Industries in the town include squid fishing and tourism. The main tourist attractions are the Seikan Tunnel Museum, and the sumo museum (Yokozuna Chiyonoyama Chiyonofuji Kinenkan).

Two former Sumo Grand Champions (Yokozuna) were born and lived in Fukushima and their careers are celebrated in the sumo museum. The first is Chiyonoyama (千代の山 雅信) followed by Chiyonofuji (千代の富士貢). The latter is one of the most successful sumo wrestlers of all time and won 31 top division titles in his career before retiring in 1991.
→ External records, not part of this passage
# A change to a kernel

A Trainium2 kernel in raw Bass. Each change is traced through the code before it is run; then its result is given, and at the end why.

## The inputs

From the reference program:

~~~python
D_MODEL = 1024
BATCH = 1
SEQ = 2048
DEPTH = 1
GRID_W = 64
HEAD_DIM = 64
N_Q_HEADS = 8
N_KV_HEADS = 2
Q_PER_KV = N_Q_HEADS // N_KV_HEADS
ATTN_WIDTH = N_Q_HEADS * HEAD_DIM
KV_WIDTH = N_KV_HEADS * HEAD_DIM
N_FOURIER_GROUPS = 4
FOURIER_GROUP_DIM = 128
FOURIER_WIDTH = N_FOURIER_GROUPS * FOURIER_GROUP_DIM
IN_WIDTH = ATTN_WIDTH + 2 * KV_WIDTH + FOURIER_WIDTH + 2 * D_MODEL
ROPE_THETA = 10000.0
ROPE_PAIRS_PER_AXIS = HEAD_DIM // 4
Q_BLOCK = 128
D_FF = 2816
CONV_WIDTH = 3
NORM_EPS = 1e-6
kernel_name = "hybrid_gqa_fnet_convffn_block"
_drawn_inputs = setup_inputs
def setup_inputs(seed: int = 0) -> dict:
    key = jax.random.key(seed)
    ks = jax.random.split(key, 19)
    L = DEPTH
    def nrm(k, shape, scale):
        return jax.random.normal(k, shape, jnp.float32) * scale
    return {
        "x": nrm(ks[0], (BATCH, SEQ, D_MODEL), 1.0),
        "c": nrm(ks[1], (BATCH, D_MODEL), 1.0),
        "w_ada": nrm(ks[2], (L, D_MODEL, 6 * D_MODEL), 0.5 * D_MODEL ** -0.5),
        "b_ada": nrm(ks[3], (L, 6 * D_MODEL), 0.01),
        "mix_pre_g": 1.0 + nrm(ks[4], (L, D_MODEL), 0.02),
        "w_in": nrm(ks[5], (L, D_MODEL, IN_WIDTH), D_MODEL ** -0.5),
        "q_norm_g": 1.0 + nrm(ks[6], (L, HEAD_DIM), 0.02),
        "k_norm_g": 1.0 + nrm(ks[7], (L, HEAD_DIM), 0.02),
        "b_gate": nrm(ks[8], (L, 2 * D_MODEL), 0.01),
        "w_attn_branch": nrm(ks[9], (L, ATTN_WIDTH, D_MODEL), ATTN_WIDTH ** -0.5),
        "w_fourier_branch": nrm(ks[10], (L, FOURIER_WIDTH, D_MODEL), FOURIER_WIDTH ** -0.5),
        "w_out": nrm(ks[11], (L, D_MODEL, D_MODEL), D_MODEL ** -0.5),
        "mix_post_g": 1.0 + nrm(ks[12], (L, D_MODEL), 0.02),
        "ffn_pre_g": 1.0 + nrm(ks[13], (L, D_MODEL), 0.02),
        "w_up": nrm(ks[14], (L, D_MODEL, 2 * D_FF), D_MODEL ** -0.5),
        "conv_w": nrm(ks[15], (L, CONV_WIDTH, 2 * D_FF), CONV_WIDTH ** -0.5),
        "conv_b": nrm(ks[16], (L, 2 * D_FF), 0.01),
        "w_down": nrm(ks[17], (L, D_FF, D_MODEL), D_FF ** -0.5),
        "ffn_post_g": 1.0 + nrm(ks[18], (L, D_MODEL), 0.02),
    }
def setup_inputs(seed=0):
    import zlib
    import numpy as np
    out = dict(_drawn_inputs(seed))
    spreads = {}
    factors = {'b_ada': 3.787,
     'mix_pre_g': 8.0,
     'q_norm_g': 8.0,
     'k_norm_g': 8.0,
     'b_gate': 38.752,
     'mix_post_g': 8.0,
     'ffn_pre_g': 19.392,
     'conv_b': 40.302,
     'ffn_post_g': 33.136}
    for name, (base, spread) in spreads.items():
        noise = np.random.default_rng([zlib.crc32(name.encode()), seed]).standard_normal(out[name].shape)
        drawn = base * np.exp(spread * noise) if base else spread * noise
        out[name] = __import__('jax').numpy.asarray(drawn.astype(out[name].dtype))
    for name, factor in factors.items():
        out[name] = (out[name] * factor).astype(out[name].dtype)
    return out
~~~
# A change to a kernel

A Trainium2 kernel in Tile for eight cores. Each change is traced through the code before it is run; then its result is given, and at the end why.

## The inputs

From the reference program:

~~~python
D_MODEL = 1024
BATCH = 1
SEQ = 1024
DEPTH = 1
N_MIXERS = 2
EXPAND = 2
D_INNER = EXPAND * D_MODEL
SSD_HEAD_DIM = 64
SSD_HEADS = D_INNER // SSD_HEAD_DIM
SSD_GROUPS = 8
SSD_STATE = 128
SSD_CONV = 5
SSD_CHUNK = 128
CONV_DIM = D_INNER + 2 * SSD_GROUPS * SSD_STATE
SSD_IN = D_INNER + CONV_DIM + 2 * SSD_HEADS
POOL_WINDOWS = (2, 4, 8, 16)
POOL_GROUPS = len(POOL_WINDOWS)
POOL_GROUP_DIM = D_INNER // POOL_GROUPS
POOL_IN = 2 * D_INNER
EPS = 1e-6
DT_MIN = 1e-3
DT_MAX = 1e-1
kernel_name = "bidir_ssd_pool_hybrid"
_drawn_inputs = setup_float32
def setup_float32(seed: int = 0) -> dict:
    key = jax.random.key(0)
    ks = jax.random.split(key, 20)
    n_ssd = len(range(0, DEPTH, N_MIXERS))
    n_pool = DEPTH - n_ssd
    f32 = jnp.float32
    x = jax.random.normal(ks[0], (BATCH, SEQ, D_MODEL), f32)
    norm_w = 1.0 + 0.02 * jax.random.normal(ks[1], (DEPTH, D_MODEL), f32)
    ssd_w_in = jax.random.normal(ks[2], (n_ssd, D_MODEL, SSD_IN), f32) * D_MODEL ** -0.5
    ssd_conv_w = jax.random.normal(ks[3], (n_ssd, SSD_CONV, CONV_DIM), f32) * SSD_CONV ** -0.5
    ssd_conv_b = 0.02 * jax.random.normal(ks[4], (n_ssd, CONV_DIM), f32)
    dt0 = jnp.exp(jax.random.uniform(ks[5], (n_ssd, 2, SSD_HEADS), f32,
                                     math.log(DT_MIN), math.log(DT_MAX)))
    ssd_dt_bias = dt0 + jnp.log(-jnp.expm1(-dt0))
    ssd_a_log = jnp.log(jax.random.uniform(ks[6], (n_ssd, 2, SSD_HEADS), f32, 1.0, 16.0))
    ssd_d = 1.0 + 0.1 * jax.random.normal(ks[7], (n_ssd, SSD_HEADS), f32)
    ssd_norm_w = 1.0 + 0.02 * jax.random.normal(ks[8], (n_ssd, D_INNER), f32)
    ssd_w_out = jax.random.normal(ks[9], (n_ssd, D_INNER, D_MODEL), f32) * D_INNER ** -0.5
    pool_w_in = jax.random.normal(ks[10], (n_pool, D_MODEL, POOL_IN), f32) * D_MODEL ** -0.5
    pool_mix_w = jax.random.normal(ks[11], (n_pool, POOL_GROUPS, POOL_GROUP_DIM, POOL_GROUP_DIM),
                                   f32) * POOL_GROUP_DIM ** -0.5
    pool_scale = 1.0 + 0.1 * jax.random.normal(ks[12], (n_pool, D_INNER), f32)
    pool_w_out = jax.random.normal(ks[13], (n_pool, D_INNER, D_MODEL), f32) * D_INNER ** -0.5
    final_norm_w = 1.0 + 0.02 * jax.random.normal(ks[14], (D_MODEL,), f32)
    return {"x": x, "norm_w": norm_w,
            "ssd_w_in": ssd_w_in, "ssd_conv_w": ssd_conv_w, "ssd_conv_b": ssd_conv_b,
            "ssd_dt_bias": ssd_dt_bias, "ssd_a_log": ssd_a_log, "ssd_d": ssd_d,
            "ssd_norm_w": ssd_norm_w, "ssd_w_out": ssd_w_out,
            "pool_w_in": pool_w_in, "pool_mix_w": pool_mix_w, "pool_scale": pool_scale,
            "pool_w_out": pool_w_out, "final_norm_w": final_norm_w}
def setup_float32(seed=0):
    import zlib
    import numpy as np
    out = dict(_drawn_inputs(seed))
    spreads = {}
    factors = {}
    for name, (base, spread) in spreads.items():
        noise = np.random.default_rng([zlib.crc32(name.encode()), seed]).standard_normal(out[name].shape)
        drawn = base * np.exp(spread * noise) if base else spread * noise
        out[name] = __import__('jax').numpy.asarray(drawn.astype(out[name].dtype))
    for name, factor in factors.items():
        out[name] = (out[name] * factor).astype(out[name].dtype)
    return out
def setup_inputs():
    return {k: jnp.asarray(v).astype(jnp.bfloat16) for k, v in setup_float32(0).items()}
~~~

A new tourist attraction opened in July, 2011. The Kaikyo Yokozuna Beach opened after several years of planning and building and has been named after the two famous Yokozuna from the town.

==History==
- 1900: Fukushima village was founded.
- 1944: Fukushima village became Fukushima town.
- 1955: Fukushima town and Yoshioka village were merged to form Fukushima town.

==Transportation==
Yoshioka, a part of the town, has access tunnels to the Seikan Tunnel and Yoshioka-Kaitei Station. This station, along with Tappi-Kaitei Station on the Aomori side of the tunnel, were the world's first undersea stations. They were closed because of the construction of Hokkaido Shinkansen.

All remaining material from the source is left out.